There are so many resources available now for improving your ear, both for general musicianship, and more specifically for improvisation. One simple little device that can be immensely helpful is a drone. (I’m of course talking about a device that makes a continuous humming sound, not the aircraft.)
In the past few months, I’ve been spending a little time each day of my practice session using a drone. Besides the improvements I’ve gained in my harmonic imagination, intonation, etc., I’ve simply been having a blast playing with it, and wanted to share some of my ideas and experiences with you.
There are three main skills in which practicing with a drone will help you improve and expand upon:
- Harmonic recognition/imagination
- Rhythmic imagination
Let’s look at these one at a time.
For intonation, playing long tones, melodies, overtones, etc., with a drone is far more effective than practicing with a visual tuner. Learning how to hear and respond immediately to the necessary changes in voicing is fundamental to any wind instrumentalist. (Notice that I said “hear”!)
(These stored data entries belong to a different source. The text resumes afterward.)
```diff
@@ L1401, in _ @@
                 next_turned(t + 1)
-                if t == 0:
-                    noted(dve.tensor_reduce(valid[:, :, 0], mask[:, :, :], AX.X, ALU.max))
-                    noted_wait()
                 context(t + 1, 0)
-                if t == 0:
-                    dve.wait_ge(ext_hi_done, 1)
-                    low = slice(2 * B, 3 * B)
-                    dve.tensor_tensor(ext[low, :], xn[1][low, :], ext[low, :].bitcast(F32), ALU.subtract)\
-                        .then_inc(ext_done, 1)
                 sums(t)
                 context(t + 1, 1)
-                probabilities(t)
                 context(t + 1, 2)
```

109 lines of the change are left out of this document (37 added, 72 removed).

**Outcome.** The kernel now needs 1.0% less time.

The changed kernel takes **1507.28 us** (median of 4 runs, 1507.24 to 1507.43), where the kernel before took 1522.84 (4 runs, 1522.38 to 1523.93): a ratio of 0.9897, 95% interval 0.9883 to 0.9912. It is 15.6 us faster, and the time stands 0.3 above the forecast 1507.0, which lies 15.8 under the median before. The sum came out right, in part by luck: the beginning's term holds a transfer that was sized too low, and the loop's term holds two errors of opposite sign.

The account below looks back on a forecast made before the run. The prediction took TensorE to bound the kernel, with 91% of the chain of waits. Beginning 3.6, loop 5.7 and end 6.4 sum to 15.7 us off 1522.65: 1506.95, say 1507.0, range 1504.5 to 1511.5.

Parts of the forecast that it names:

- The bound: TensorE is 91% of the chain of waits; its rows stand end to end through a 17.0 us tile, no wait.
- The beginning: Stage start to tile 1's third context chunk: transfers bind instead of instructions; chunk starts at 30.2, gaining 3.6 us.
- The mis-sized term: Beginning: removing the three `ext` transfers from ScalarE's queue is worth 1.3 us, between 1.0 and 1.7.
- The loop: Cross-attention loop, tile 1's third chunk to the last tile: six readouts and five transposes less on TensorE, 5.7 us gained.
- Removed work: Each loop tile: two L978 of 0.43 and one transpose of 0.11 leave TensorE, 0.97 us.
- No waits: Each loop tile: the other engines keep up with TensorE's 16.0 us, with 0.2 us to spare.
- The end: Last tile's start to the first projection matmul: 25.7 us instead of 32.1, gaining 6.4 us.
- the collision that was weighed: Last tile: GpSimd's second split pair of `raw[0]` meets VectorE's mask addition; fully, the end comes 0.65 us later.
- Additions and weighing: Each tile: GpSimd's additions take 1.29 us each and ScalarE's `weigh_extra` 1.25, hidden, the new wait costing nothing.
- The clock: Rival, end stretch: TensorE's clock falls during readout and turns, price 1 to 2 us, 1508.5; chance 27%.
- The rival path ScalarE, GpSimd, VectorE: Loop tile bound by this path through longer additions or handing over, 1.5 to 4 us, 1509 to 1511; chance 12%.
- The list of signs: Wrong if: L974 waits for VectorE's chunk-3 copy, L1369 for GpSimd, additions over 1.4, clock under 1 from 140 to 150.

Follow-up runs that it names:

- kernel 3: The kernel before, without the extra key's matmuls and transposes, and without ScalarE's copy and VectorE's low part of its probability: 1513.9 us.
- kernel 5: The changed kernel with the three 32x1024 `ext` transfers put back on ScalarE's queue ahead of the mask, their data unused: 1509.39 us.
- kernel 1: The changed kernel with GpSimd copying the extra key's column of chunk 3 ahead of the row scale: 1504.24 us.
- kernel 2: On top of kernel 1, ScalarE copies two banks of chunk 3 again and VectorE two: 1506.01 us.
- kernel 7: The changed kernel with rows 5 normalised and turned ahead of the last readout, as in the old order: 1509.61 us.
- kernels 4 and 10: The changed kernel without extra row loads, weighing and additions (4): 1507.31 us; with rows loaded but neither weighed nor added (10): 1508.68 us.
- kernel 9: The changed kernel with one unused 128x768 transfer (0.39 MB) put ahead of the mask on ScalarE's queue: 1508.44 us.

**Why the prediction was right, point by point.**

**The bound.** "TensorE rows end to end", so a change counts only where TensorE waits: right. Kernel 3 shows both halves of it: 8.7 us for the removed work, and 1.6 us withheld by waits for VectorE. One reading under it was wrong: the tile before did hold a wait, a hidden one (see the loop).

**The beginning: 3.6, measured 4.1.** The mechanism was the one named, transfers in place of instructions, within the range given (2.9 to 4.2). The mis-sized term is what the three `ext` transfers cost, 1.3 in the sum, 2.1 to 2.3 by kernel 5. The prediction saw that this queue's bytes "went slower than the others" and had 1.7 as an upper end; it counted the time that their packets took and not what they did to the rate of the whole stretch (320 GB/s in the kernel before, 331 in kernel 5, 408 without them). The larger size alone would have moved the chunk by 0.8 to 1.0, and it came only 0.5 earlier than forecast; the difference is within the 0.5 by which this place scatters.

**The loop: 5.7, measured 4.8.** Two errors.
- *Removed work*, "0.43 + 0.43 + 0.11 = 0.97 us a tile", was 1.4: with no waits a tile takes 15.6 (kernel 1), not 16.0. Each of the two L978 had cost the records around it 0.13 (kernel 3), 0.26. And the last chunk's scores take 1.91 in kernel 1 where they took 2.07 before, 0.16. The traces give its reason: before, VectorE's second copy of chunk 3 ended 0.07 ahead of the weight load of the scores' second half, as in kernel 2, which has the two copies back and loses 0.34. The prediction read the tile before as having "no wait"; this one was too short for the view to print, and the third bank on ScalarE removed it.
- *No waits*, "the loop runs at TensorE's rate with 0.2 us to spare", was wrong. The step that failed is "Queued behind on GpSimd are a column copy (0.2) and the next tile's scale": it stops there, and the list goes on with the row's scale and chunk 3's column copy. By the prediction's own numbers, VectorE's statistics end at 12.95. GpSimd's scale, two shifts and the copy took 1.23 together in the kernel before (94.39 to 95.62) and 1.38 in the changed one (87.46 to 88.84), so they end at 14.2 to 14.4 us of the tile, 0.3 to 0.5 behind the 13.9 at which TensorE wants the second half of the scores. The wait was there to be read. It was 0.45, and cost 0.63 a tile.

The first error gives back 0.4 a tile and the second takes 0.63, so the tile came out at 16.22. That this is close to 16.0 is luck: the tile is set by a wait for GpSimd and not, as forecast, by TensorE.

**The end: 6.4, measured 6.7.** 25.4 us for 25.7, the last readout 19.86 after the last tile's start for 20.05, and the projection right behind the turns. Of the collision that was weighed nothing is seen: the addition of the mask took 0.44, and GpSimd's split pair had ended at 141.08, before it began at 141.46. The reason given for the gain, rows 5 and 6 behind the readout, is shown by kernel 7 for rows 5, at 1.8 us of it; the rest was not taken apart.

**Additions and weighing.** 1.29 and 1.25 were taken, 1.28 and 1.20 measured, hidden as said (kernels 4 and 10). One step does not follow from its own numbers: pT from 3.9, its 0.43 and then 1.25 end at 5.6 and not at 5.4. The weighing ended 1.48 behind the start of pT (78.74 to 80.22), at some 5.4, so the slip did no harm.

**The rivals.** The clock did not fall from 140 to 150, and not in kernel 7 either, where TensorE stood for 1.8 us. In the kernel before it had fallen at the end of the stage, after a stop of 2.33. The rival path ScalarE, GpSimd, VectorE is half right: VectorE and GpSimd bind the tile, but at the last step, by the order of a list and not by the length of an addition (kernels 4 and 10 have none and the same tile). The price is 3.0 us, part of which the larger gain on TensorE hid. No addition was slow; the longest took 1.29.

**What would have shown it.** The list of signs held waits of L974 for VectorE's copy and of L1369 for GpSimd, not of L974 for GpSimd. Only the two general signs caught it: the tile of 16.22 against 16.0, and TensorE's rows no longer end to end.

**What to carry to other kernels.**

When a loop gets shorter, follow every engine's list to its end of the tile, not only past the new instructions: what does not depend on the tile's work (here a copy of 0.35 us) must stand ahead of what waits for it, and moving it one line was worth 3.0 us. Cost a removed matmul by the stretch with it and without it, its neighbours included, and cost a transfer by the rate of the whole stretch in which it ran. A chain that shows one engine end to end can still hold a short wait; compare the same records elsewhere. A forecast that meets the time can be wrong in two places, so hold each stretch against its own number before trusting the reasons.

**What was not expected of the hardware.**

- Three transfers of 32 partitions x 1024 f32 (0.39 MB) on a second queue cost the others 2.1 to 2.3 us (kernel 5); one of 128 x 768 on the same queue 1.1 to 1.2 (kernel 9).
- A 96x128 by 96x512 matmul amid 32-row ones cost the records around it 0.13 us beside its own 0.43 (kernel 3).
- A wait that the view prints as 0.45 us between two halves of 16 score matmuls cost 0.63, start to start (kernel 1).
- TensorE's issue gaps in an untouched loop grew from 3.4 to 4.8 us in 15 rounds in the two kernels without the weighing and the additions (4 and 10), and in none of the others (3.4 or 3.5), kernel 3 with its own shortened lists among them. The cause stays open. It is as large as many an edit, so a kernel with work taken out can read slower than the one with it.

By practicing long tones with a drone you rely completely upon your aural senses and let your brain know what to do to voice the note most effectively. It’s almost fail proof. All you have to do is play with the drone and cancel out the unpleasant waves you hear. You don’t even need to know specifically what you did physically to make the changes. Just trust your ear and your brain.
A great and really fun way to improve the accuracy of your harmonic ear (as well as to expand it!) is to practice simple improvisation explorations with a drone. By perceiving the drone as a particular point of reference, you can systematically (or randomly, if you prefer) give yourself the experience of hearing how different pitches relate to it.
Here are a few examples of how you can practice this way:
- Use the drone pitch as the root of an assigned key center. For example, if your drone is a concert “C”, practice improvising simple melodies with the various tonalities of “C”: major, melodic minor, harmonic minor, Lydian, harmonic major (pentatonic scales, including major, minor and harmonic major), etc. Play around with changing key colors in your improvisation (e.g., going from major to Lydian; melodic minor to harmonic major, etc.) Listen, and enjoy, as you connect intention with aural precision.
- Perceive the drone pitch as various degrees of a particular scale. So think of a “C” drone as the root, 2nd, 3rd, etc., as you improvise in a particular “C” tonality. You’ll learn to hear and imagine scale degrees in relation to your melodic statements.
- Explore the drone as various altered tensions. You can do this with a scale or chord in mind. For example, you can perceive your “C” drone as the raised 11th of the key of F# major (as a B#, actually), or as the flatted 13th of an E7 chord. By playing around with these tensions this way, you’ll develop a more vivid harmonic imagination, turning “altered tensions” into an actual aural experience instead of a just a theoretical idea.
- Drone over a standard song. Choose a tune that is both harmonically complex and enjoyable to improvise over, and set the drone as the tonic root note. Practicing this way will help you to really internalize the modulations found within the harmony of the song.
- Have no specific key center in mind. Yes, just improvise/explore freely, noticing how certain combinations of notes work over the drone. Learn to get comfortable with (and recognize) various degrees of dissonance. Just let your mind run free and see what you discover. Or maybe make variations on a simple intervallic pattern.
Practicing with a drone can also really open up your rhythmic imagination. The constancy of the drone sound acts as a kind of support for you to push against, yet provides no specific rhythmic stimulus. At first, this can seem kind of challenging, as perhaps no kind of rhythmic movement comes immediately to mind.
But after even just a short amount of practice, you’ll find yourself imagining and playing multiple rhythmic pulses. As you spend even more time, you can explore various types of odd-metered groupings and time feels, modulating tempos and more. Practicing this way will make rhythmic variation much more available to you as you improvise.
And if you like, you can also practice with a drone and a time source (either a drum loop or metronome) at the same time. This is not only immensely helpful in opening up possibilities, but also, is very meditative, engaging and calming.
It’s not hard to get access to some good drones, these days. Here are a few resources:
I use two different smartphone/tablet apps. I have an iPad, and my favorite is RealTanpura, which simulates the four-stringed drone instrument used in Indian classical music. I like it because it has a beautiful sound, and I can change the pulsation of the drone, as well as choose various other modes (harmonic organizations), speed, pluck rate, etc.
The other app that I use from time to time is Scale-Master, which is a synthesized drone, but comes with various features that are useful, like being able to create specific intervallic drones, and a large range of frequencies.
Though I haven’t tried it myself, two of my students really love the Android drone app by saxophonist Matt Otto, which has sounds that are more sonically relevant to playing jazz.
Whichever you choose, if you start daily practice with a drone, you’ll discover all kinds of new ways to think of and hear music. Your ear will improve, and you’ll have lots of satisfying, highly enjoyable playing experiences.
And if you know of, or use, an app that you think is particularly good, please let me know about it!